Examples of just that, taking the time to take in aesthetic experiences. Soak up the beauty, observe things that are interesting, otherwise they escape notice. Everyone who works hard knows what I'm talking about. We go out for a few hours whenever we can with our cameras, so the photos are by both of us. Everything we do is a collaboration.
But I'll either find a photo and use it as an illustration of a note, or something in the photo will suggest the idea I write about. It's a kind of a connection between things, an objective correlative. There's always some connection.
So what is the extent of the collaboration between you and your wife? How much does it impact the work?
The Ghost Radio Orchestra albums are the result of kicking around ideas with my friend Al Graham, "ghost radio" being all about the mythology of tragedy in pop and rock music. After playing around with it for a while, it took on a life and sound of its own, so I decided to do a project with what I had developed in terms of studio composition and production. So that's an entirely separate project from Black Mountain School, but there's a third album in the works to go with the other two at some point.
With Black Mountain School, my wife is completely co-creator. The first album (Elevation) is entirely her idea. The same with The Celestial Way and Night Traffic. Her input and ideas made those happen. We would not have been in China, conceived either of those pieces, and she would not have done the field recordings or suggested the themes of both albums. She's an artist, teaches art, and she understands how the principles of composition can be applied to sound the same way they are done on canvas, in collage, with color, light, and shadow, an so forth.
She's essential. We each bring something to the work, and her aesthetic sensibility and sense of balance is formidable.
William Burroughs suggested that the end result of collaboration is the product of a "third mind", a synthesis of perspectives and sensibilities. That's what we have with Black Mountain School.
So how much of the Black Mountain School project relates to the original Black Mountain College?
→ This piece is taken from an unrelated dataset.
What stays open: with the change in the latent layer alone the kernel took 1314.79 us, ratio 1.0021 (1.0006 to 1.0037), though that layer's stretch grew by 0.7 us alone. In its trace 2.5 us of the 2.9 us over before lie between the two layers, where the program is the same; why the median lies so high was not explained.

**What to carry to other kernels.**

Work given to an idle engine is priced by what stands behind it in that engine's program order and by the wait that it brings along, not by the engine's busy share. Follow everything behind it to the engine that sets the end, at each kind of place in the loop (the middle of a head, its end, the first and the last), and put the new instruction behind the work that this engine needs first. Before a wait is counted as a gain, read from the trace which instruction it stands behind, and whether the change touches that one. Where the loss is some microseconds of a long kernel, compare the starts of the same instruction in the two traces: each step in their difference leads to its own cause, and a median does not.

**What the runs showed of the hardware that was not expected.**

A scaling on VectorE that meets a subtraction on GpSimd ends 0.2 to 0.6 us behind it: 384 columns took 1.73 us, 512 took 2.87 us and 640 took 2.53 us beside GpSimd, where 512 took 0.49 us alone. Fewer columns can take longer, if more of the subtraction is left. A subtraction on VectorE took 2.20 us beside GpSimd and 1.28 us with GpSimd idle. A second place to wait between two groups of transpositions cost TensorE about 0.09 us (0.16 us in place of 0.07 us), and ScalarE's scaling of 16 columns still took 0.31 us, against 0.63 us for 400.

Not much. I like the regional reference, the association with the avant-garde. Not everything connected to Appalachia is hillbilly music and moonshine, of course. The old campus is nearby. What's left of it is part of Camp Rockmont, a summer camp. And there is a Black Mountain College Museum with cultural arts events and so on, looking back at the time of John Cage and Buckminster Fuller... and looking ahead as well. It was a forward-thinking art school, while it lasted, and it left an impression on the area. I probably would have applied to go there, in fact I know I would have, but who can say what it would have been like by the early seventies. Probably ruined by politics. Culture changes, you know, not necessarily for the better. But it does not just mysteriously appear out of nothingness, and historical forces have their effects.
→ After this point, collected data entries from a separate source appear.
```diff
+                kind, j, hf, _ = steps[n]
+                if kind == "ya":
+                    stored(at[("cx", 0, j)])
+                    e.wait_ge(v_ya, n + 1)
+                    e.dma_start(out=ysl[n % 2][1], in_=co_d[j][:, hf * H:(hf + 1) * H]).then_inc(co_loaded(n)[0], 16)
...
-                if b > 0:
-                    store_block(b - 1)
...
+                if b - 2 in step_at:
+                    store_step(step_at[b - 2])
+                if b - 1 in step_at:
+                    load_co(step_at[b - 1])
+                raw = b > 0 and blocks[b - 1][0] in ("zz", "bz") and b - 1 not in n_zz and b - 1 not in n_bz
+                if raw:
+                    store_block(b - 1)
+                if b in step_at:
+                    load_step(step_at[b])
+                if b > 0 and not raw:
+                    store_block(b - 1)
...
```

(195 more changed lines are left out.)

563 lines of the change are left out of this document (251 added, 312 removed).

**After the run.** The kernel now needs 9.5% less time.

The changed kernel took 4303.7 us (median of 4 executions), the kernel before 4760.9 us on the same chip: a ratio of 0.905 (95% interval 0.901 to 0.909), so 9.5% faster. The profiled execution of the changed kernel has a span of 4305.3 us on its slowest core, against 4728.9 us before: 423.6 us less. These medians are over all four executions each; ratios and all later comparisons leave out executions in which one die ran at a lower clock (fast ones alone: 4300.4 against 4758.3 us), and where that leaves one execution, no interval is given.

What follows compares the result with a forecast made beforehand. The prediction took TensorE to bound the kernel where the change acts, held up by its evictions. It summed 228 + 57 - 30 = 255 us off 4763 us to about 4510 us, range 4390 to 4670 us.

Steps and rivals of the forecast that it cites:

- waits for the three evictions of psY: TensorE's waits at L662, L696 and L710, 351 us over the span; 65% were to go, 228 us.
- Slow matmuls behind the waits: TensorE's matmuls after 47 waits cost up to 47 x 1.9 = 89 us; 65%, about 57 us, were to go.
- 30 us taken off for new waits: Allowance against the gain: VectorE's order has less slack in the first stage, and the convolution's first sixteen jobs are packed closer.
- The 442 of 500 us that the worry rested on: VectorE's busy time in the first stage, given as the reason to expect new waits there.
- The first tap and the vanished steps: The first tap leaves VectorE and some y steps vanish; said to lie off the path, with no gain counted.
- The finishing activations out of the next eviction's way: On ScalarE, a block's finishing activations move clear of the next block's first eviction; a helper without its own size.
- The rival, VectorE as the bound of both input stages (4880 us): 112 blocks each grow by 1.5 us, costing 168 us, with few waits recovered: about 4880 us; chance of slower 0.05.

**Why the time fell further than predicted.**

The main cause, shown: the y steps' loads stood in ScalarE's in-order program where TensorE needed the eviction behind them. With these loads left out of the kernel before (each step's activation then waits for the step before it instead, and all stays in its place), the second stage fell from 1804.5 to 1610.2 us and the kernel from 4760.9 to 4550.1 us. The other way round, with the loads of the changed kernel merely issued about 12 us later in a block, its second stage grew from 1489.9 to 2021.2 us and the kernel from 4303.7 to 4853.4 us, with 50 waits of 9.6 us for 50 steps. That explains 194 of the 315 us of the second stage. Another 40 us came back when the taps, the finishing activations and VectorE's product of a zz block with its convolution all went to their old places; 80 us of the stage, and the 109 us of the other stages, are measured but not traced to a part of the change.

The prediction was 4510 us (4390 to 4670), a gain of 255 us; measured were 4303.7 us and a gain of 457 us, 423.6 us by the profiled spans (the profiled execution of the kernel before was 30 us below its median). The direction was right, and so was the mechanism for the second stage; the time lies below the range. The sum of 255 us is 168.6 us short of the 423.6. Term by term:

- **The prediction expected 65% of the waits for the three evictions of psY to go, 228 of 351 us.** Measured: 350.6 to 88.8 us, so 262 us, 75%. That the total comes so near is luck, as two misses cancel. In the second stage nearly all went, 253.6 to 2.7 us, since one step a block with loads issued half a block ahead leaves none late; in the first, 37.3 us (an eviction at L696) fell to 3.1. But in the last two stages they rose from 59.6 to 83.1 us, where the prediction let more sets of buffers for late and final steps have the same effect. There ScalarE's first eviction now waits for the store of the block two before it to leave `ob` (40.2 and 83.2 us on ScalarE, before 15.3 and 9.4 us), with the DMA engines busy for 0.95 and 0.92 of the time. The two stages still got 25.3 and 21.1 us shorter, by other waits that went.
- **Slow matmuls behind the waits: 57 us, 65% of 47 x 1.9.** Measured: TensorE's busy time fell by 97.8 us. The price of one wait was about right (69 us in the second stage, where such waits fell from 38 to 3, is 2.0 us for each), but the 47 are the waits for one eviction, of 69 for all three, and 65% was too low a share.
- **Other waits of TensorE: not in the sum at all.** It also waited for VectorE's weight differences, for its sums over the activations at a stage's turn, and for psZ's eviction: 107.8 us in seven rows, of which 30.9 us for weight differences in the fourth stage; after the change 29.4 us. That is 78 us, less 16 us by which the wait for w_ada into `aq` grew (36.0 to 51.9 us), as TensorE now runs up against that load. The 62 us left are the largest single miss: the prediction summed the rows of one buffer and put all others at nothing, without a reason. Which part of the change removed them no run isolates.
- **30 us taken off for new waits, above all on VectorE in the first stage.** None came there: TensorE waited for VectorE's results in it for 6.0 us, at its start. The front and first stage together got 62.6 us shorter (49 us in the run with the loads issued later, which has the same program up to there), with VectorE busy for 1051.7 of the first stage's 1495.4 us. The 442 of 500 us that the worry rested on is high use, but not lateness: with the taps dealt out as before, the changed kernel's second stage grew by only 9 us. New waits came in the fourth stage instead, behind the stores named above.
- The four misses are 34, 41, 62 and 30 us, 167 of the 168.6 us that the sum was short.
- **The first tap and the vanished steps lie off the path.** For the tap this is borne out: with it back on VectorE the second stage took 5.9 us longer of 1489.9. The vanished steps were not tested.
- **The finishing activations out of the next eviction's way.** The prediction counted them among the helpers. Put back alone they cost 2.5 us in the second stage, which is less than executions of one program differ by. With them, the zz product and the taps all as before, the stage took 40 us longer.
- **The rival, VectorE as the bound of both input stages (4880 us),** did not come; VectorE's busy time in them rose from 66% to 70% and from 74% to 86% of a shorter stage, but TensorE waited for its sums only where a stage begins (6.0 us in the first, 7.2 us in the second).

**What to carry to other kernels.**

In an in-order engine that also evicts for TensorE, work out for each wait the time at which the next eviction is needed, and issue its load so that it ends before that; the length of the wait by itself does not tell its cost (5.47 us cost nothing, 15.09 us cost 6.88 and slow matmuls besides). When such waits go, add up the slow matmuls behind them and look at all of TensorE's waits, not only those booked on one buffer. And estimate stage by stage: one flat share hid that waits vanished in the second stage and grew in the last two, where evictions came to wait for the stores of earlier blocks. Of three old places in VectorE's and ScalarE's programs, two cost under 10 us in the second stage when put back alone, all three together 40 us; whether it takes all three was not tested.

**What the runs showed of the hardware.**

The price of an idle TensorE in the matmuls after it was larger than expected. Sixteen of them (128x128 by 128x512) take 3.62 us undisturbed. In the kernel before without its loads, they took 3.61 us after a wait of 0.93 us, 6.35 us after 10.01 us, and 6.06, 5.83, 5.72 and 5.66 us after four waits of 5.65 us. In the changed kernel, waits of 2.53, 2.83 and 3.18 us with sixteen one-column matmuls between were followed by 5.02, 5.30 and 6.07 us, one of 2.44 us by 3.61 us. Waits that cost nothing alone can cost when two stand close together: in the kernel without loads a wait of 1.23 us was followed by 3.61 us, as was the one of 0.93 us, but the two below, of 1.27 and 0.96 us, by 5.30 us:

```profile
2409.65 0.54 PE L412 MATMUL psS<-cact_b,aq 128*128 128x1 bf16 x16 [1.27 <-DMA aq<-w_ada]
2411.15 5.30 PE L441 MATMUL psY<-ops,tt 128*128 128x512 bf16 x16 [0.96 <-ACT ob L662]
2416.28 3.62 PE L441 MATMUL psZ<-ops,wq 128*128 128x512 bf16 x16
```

Do you think music expands consciousness in that way, through culture?
Sometimes. Mostly it reflects the culture of the times. I think sounds can expand consciousness, extend and intensify awareness, give a greater sense of being and meaning, you might say. For example, throughout history there are reports of mystical events and incidents, things not fully understood. People say they come into contact with unearthly realms or experience uncanny perceptions and presences. A common thread throughout many of these tales, whether their origins lie in ancient Asia, Medieval Europe, or the New World, is the percipience of "otherworldly music".
Fictional narratives are replete with supernatural music. Odysseus's encounter with the Sirens, for example, or the fairy music of Celtic folklore. But there are purportedly genuine tales, some of them enchanting and some of them terrifying, and a common element is that the sound, or the music, beggars description and is unforgettably beautiful, but that it is impossible to remember or compare to any other. It's haunting. It can not be reproduced. Not like Mussorgsky's Night on Bald Mountain and similar works inspired by these stories can be reproduced. The idea of such music is itself haunting.
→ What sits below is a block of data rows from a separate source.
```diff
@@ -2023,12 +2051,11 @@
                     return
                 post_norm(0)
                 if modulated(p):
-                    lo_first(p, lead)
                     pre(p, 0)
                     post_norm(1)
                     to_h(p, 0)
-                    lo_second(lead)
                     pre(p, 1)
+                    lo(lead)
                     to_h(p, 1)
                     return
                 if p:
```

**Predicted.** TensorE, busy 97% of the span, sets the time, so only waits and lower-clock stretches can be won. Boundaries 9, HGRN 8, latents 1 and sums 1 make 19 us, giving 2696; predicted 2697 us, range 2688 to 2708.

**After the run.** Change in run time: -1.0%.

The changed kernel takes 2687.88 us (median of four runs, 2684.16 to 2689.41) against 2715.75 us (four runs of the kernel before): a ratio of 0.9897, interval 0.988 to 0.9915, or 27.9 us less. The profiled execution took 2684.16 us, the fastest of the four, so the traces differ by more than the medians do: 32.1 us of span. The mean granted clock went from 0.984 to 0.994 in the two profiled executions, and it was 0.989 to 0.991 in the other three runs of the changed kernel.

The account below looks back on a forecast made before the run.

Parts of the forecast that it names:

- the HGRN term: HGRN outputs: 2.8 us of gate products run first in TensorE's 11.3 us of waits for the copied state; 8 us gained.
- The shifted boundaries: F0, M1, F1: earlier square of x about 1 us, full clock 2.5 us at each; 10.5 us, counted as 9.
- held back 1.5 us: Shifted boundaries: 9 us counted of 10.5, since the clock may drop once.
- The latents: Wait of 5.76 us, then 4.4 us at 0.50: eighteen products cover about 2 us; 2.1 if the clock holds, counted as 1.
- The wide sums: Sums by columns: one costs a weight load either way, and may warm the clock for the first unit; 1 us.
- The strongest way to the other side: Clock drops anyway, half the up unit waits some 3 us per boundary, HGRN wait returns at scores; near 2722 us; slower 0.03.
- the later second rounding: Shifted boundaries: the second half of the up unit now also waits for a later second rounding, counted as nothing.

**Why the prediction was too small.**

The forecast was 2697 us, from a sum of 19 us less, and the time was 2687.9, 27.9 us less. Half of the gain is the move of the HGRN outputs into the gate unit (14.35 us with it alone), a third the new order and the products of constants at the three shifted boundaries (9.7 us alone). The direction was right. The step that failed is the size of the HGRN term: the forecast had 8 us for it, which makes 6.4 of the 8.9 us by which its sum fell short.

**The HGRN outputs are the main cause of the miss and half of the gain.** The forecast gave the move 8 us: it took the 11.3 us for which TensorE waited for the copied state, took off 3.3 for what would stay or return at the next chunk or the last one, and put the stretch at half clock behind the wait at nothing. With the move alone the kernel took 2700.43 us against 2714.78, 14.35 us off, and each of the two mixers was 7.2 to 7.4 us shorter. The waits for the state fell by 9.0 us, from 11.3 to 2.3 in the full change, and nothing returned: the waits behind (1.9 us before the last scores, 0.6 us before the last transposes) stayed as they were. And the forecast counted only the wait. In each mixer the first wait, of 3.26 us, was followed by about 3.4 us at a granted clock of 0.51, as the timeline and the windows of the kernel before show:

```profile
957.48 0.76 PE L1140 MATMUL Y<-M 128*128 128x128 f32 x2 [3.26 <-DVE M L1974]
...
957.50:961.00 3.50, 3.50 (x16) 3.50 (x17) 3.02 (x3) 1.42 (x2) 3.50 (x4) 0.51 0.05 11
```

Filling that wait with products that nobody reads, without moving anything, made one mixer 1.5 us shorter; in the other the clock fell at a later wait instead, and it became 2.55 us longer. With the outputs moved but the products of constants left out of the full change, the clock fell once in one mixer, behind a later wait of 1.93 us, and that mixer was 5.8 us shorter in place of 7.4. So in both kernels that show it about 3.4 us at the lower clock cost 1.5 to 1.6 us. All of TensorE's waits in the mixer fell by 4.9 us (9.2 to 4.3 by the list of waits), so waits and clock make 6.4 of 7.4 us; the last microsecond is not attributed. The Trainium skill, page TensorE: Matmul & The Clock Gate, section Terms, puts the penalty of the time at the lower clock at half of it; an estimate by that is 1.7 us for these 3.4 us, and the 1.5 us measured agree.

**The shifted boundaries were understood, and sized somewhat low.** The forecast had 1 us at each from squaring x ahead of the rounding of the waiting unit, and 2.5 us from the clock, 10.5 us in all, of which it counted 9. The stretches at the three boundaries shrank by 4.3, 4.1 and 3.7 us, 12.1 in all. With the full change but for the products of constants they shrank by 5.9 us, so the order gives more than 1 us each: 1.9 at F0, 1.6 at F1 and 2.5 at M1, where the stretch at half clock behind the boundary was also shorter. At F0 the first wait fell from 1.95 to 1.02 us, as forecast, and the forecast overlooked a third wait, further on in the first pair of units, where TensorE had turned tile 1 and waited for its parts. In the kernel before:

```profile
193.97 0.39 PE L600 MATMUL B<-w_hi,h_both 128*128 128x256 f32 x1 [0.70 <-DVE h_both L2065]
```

You might say it haunted me for twenty five years. That's how long it took to develop the ways and means to apply that "otherworldly" paradigm to the process or creating these kinds of sound constructions successfully. That's my sense of it, in any event.
Do you think you've had some kind of paranormal experience?
It's hard to say. Probably not. If I had to articulate my experience, I have to say that immersion in sound completely changed my awareness a very long time ago.
My parents bought an old upright piano and put in the back room of our house, so there it sat, taking up space, and of course I had to play around with it, mostly to soak up the beauty of the sound with the sustain pedal. When I was about sixteen I took lessons for a year or so from a great lady. Myrtle Mashburn was her name, and she was a wise and gifted woman. Even for a teenage punk like me it was a pleasure, and I knew it was a privilege, to sit at the keys with her.
So I learned the rudimentary things, and after a few months she said to me, "You really enjoy playing, don't you?" I told her I did, and it was true. I played for hours, especially when nobody was at home but me. And I showed her some of the little basso ostinato bits I had put together, and she showed me how to do variations and come up with bridges and so forth. Then she said to me, "But you aren't really interested in performing on the piano, are you? You want to use it as a creative tool for your own interests".
I had to admit that was so, and it wasn't difficult, because she obviously understood exactly what I wanted, and that's what she said I should do. She said it was very rare in her experience that someone wanted to do that, and that I should be encouraged to go wherever that led me. Then she asked me if I liked any particular composers, and I told her I listened to Debussy more than any others, and I liked Gershwin's Rhapsody In Blue. "Always listen to what you like and play whatever you want and you will be just as happy as any of my other students. You never know what that might come to mean for you".
Those were her exact words, "what that might come to mean". That really impressed me. I remember driving home and repeating it to myself so I wouldn't forget it.
After that we set up lessons once a month, and mostly we'd just talk about music and improvise together on the keys. It was really something I enjoyed tremendously, doing what I did at the old piano at home when I'd sit for three or four hours at a time improvising without structures. That was what really carried me away. I'd lose track of time, feel like I was drifting over the fields. I don't think you can call that paranormal, but it does not seem far removed from the out-of-body feeling. More like a trance-state, though.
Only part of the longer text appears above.